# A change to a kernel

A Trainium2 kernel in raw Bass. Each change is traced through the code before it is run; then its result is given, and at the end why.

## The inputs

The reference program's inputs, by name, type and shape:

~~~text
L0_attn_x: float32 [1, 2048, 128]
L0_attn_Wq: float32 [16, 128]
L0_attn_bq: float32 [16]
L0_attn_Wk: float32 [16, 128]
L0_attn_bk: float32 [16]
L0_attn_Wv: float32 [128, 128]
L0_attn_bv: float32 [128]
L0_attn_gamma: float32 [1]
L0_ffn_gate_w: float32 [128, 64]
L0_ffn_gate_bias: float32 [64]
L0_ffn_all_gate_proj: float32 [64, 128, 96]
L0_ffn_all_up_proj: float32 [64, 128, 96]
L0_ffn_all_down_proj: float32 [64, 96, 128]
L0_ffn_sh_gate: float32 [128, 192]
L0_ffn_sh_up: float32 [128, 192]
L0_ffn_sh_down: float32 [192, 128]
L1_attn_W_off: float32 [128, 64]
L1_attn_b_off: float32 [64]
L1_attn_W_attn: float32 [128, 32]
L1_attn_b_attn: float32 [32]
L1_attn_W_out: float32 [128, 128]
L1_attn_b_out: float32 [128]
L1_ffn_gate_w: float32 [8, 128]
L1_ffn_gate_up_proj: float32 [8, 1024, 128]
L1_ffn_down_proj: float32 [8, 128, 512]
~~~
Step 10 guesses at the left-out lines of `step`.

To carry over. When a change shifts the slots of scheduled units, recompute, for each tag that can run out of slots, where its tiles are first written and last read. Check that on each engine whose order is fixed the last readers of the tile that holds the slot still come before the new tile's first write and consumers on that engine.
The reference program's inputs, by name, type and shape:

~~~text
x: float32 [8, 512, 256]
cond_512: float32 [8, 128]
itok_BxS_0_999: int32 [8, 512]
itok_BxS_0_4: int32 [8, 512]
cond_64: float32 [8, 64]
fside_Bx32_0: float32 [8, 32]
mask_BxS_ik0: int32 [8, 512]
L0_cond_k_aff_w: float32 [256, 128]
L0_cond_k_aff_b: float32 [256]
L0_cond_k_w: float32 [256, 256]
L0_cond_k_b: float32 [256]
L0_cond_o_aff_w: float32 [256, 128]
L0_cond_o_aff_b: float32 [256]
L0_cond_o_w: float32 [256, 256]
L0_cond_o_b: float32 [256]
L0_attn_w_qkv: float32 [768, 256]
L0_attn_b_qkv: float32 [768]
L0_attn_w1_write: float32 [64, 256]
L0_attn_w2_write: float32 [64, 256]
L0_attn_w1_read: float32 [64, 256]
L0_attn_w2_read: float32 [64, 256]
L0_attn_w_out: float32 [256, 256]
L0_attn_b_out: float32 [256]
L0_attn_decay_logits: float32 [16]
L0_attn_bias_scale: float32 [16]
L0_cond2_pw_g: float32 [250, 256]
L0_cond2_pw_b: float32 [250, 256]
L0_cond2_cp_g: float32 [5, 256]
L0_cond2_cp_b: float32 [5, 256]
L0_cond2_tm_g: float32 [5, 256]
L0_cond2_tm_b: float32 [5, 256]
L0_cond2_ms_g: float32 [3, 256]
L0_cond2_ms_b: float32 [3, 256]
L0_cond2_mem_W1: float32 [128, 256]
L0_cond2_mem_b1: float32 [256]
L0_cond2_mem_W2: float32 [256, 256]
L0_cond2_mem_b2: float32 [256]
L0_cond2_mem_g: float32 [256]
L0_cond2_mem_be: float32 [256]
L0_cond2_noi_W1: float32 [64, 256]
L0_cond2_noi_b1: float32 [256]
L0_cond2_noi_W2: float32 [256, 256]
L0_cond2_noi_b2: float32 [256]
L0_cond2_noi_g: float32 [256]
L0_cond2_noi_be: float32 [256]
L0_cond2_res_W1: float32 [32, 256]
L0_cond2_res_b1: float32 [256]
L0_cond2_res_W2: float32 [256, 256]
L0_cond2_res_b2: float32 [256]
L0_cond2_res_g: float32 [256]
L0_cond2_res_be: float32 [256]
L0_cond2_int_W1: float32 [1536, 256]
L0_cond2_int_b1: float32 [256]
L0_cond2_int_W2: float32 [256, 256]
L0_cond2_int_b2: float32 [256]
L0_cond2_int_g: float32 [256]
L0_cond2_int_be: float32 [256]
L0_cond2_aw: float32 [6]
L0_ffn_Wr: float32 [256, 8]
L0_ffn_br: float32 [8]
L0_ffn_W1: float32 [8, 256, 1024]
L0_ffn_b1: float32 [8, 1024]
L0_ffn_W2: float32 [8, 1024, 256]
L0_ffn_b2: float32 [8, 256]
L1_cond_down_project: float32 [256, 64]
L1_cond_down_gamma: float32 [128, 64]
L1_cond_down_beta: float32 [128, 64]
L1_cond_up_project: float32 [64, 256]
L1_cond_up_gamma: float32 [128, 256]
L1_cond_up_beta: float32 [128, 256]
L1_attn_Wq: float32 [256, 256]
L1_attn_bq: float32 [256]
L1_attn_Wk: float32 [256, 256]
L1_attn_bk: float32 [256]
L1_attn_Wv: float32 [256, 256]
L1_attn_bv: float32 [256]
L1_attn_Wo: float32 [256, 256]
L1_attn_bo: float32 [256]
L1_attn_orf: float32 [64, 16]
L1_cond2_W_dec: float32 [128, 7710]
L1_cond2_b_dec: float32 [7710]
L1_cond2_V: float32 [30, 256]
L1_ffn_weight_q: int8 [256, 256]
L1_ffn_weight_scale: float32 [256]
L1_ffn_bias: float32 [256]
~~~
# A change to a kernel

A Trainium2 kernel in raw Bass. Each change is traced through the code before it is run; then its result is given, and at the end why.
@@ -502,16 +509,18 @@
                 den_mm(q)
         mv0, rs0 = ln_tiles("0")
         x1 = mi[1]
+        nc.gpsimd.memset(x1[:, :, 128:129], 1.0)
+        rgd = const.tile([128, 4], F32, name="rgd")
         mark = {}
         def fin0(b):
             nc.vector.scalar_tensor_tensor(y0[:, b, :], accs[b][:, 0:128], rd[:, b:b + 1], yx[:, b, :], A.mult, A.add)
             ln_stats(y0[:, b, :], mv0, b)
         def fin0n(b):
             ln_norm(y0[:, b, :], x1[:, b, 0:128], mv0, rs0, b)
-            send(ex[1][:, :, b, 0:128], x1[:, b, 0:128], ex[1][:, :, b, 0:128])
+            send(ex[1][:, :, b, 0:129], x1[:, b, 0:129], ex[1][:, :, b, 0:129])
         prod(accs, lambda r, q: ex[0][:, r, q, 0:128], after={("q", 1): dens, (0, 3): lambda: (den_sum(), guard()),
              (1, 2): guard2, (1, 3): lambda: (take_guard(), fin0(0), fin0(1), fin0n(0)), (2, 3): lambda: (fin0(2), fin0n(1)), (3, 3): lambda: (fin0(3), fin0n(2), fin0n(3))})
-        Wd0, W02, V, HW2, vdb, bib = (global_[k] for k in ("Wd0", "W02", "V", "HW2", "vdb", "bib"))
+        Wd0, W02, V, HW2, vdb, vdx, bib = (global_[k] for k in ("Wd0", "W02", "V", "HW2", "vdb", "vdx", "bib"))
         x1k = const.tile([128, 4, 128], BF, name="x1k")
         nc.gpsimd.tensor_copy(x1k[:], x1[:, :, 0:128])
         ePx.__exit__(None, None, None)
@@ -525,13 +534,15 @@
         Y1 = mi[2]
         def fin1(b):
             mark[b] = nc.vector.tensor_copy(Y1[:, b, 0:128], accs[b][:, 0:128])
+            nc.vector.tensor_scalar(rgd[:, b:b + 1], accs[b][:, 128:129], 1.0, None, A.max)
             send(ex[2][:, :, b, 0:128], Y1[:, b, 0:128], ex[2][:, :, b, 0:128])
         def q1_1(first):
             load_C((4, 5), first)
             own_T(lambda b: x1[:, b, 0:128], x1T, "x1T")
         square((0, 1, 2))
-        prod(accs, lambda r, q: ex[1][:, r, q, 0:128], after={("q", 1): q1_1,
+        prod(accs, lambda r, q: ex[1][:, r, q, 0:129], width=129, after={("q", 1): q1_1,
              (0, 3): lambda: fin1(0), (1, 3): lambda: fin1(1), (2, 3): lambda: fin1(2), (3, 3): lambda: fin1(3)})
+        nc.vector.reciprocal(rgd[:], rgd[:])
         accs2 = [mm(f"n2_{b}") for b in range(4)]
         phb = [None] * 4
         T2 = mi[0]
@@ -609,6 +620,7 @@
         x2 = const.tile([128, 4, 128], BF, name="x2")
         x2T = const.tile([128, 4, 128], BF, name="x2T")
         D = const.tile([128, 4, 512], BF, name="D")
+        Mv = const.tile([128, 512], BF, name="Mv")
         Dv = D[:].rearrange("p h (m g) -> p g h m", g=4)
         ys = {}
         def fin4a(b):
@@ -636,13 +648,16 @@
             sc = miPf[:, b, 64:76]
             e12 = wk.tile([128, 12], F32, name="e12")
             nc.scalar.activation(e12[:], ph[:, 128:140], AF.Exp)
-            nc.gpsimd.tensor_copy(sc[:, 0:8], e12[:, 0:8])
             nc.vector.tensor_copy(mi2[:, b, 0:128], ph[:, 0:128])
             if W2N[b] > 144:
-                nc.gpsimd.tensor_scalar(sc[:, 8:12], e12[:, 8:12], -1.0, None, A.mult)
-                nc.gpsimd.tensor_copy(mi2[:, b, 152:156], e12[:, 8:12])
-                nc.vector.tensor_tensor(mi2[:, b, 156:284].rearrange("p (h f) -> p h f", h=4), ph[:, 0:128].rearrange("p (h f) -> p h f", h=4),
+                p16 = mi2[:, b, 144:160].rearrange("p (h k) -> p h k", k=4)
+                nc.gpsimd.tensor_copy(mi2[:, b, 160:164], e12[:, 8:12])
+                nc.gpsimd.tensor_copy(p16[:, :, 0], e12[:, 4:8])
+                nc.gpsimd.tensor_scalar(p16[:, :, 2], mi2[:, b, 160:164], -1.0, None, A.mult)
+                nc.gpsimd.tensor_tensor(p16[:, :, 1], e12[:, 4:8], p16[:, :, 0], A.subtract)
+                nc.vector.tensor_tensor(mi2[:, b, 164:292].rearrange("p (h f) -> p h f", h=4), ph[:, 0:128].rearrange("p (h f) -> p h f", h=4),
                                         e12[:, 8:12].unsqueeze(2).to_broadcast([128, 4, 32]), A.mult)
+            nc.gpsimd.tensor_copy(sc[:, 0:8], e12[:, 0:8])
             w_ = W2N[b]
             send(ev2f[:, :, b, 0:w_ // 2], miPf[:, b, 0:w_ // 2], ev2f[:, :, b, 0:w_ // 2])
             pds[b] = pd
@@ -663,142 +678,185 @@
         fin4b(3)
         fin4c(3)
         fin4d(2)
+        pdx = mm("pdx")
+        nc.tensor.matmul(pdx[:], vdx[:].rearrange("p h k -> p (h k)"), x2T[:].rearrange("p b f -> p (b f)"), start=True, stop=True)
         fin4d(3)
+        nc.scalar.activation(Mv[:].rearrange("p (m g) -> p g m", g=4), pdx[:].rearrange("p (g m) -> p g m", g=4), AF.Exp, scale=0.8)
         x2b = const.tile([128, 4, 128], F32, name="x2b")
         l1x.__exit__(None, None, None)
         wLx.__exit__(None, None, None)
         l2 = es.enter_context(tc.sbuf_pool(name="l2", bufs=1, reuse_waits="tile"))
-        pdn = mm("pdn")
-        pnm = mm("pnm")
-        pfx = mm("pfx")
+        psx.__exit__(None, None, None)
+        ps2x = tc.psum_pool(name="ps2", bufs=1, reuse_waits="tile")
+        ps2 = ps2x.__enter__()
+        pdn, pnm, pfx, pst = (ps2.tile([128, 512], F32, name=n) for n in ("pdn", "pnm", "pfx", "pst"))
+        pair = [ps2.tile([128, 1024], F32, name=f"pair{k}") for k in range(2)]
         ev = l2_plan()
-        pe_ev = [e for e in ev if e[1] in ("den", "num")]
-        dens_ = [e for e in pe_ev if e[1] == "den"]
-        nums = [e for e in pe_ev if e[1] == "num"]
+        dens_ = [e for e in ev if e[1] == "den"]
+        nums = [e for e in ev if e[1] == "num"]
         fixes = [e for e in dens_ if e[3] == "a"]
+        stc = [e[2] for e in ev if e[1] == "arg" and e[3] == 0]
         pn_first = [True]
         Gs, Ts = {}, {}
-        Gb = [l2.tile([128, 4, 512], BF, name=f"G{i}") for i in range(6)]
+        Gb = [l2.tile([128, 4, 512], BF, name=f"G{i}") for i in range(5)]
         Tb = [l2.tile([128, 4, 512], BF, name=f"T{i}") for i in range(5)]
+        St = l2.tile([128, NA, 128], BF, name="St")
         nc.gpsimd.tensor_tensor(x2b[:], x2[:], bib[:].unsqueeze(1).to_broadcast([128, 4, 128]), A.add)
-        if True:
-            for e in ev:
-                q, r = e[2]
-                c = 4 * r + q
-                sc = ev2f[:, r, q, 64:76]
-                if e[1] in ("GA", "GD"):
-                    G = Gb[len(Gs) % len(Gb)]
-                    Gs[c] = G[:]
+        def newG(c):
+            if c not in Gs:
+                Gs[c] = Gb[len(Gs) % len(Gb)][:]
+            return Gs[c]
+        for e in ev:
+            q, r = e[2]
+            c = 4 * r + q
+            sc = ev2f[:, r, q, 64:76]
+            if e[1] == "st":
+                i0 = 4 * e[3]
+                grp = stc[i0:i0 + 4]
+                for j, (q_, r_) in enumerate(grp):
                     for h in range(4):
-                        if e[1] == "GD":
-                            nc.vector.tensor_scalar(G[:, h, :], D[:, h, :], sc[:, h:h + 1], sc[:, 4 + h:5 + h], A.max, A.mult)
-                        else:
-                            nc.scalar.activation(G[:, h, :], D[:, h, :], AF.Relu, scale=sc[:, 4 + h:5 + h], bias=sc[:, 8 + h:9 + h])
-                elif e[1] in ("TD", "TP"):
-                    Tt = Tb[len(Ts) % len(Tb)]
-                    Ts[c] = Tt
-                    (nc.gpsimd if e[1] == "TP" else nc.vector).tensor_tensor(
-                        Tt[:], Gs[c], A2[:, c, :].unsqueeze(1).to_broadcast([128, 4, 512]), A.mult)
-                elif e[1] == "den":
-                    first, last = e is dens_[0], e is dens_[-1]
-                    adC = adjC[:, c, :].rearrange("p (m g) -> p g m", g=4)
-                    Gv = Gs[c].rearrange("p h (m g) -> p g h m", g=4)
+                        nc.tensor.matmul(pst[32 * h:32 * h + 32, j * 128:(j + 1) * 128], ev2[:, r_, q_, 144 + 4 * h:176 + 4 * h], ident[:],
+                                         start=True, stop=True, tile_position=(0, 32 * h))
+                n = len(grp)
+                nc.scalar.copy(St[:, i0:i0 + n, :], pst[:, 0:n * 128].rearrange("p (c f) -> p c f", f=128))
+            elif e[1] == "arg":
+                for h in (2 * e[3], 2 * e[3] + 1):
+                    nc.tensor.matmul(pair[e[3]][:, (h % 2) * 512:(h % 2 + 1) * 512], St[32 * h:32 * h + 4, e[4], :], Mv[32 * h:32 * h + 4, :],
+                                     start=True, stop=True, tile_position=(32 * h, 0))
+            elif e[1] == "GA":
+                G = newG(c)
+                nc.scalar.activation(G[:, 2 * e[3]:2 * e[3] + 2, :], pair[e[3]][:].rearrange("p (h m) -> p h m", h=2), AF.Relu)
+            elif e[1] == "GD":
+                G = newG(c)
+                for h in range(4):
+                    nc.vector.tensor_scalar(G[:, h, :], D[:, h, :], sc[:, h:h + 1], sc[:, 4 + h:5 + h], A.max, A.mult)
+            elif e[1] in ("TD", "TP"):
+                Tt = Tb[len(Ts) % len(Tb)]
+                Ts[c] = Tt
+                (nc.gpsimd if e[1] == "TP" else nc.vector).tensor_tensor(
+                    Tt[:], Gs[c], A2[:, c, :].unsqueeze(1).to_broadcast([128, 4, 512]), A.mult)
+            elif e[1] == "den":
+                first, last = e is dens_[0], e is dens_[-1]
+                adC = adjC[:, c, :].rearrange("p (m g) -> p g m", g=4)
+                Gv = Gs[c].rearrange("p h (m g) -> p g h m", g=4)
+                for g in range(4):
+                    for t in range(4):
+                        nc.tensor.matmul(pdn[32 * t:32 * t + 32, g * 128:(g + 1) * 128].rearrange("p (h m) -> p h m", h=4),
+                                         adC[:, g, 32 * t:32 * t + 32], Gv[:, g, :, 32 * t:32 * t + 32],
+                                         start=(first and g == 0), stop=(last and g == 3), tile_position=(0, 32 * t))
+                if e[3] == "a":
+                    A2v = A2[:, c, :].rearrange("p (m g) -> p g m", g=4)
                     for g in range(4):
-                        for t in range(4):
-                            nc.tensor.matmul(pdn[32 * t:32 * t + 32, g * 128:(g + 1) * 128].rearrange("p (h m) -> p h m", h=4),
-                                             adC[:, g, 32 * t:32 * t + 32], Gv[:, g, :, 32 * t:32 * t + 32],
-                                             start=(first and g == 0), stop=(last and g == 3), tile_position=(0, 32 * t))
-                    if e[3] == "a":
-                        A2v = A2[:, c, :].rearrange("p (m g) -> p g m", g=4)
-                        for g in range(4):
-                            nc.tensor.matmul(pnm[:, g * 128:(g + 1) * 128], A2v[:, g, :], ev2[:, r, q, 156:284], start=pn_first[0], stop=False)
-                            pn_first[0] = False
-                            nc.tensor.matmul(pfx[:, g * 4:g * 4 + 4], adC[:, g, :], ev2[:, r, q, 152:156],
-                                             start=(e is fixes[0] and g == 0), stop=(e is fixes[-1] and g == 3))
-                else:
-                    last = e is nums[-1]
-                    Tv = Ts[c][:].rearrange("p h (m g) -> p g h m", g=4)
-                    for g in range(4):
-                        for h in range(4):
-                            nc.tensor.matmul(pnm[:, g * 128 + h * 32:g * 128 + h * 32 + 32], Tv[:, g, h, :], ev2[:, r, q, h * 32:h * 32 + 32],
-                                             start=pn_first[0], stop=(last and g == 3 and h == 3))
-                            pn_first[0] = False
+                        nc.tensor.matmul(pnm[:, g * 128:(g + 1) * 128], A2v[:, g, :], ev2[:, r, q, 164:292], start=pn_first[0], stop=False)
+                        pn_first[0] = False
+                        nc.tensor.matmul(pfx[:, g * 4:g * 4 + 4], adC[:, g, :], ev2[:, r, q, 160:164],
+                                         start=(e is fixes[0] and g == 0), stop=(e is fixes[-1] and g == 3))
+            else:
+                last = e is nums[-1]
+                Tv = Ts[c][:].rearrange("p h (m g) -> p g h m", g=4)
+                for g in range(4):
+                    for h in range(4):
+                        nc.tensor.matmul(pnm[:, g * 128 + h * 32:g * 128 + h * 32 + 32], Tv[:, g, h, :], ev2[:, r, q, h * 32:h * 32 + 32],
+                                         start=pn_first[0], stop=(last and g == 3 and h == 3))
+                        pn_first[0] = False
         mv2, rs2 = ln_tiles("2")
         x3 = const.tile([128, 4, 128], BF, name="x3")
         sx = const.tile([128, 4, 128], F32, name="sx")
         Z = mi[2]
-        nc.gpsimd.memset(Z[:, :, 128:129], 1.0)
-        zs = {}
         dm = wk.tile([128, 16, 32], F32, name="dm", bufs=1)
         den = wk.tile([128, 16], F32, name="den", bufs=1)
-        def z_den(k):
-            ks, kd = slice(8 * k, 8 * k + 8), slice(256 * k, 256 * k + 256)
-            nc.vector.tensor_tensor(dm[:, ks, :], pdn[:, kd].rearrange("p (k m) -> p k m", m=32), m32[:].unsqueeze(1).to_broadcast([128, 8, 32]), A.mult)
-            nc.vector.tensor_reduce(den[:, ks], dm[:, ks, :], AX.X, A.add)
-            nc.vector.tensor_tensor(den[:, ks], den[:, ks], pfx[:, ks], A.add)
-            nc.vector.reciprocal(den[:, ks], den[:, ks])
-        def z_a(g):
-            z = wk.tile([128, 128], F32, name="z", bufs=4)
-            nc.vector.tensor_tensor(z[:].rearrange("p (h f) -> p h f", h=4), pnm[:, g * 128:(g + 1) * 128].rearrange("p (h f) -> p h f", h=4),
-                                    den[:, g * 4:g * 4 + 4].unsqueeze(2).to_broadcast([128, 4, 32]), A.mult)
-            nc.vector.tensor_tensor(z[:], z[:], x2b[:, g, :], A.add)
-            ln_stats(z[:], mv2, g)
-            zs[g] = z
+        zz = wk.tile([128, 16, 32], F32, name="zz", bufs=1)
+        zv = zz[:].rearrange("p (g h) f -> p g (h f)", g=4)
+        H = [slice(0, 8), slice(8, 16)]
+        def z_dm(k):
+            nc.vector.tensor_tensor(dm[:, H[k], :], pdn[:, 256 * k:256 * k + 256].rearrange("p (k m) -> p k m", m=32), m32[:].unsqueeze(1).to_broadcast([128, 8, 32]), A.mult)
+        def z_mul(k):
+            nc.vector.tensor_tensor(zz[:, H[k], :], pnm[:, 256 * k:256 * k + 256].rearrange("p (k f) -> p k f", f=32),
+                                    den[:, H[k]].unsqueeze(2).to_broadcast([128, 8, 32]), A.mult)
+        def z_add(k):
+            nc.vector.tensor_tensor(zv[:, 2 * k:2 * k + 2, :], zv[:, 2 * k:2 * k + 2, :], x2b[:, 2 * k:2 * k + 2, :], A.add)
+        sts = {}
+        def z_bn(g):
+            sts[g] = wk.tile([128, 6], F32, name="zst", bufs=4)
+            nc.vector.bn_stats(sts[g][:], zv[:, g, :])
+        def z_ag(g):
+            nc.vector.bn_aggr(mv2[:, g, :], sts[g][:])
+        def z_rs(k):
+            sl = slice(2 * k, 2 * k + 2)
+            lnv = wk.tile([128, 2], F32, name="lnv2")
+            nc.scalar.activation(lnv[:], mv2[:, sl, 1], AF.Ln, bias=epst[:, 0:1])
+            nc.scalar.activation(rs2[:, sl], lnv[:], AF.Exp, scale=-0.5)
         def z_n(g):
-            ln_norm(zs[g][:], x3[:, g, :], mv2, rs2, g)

+++++

→ **REQUIRED WORK**:
Reproduce exactly the section above that begins at the line containing "L0_attn_Wv: float32 [128, 128]" and ends at the line containing "L0_cond2_mem_g: float32 [256]", leaving out all other lines.

→ **THE COMPLETED TASK**:
L0_attn_Wv: float32 [128, 128]
L0_attn_bv: float32 [128]
L0_attn_gamma: float32 [1]
L0_ffn_gate_w: float32 [128, 64]
L0_ffn_gate_bias: float32 [64]
L0_ffn_all_gate_proj: float32 [64, 128, 96]
L0_ffn_all_up_proj: float32 [64, 128, 96]
L0_ffn_all_down_proj: float32 [64, 96, 128]
L0_ffn_sh_gate: float32 [128, 192]
L0_ffn_sh_up: float32 [128, 192]
L0_ffn_sh_down: float32 [192, 128]
L1_attn_W_off: float32 [128, 64]
L1_attn_b_off: float32 [64]
L1_attn_W_attn: float32 [128, 32]
L1_attn_b_attn: float32 [32]
L1_attn_W_out: float32 [128, 128]
L1_attn_b_out: float32 [128]
L1_ffn_gate_w: float32 [8, 128]
L1_ffn_gate_up_proj: float32 [8, 1024, 128]
L1_ffn_down_proj: float32 [8, 128, 512]
~~~
Step 10 guesses at the left-out lines of `step`.

To carry over. When a change shifts the slots of scheduled units, recompute, for each tag that can run out of slots, where its tiles are first written and last read. Check that on each engine whose order is fixed the last readers of the tile that holds the slot still come before the new tile's first write and consumers on that engine.
The reference program's inputs, by name, type and shape:

~~~text
x: float32 [8, 512, 256]
cond_512: float32 [8, 128]
itok_BxS_0_999: int32 [8, 512]
itok_BxS_0_4: int32 [8, 512]
cond_64: float32 [8, 64]
fside_Bx32_0: float32 [8, 32]
mask_BxS_ik0: int32 [8, 512]
L0_cond_k_aff_w: float32 [256, 128]
L0_cond_k_aff_b: float32 [256]
L0_cond_k_w: float32 [256, 256]
L0_cond_k_b: float32 [256]
L0_cond_o_aff_w: float32 [256, 128]
L0_cond_o_aff_b: float32 [256]
L0_cond_o_w: float32 [256, 256]
L0_cond_o_b: float32 [256]
L0_attn_w_qkv: float32 [768, 256]
L0_attn_b_qkv: float32 [768]
L0_attn_w1_write: float32 [64, 256]
L0_attn_w2_write: float32 [64, 256]
L0_attn_w1_read: float32 [64, 256]
L0_attn_w2_read: float32 [64, 256]
L0_attn_w_out: float32 [256, 256]
L0_attn_b_out: float32 [256]
L0_attn_decay_logits: float32 [16]
L0_attn_bias_scale: float32 [16]
L0_cond2_pw_g: float32 [250, 256]
L0_cond2_pw_b: float32 [250, 256]
L0_cond2_cp_g: float32 [5, 256]
L0_cond2_cp_b: float32 [5, 256]
L0_cond2_tm_g: float32 [5, 256]
L0_cond2_tm_b: float32 [5, 256]
L0_cond2_ms_g: float32 [3, 256]
L0_cond2_ms_b: float32 [3, 256]
L0_cond2_mem_W1: float32 [128, 256]
L0_cond2_mem_b1: float32 [256]
L0_cond2_mem_W2: float32 [256, 256]
L0_cond2_mem_b2: float32 [256]
L0_cond2_mem_g: float32 [256]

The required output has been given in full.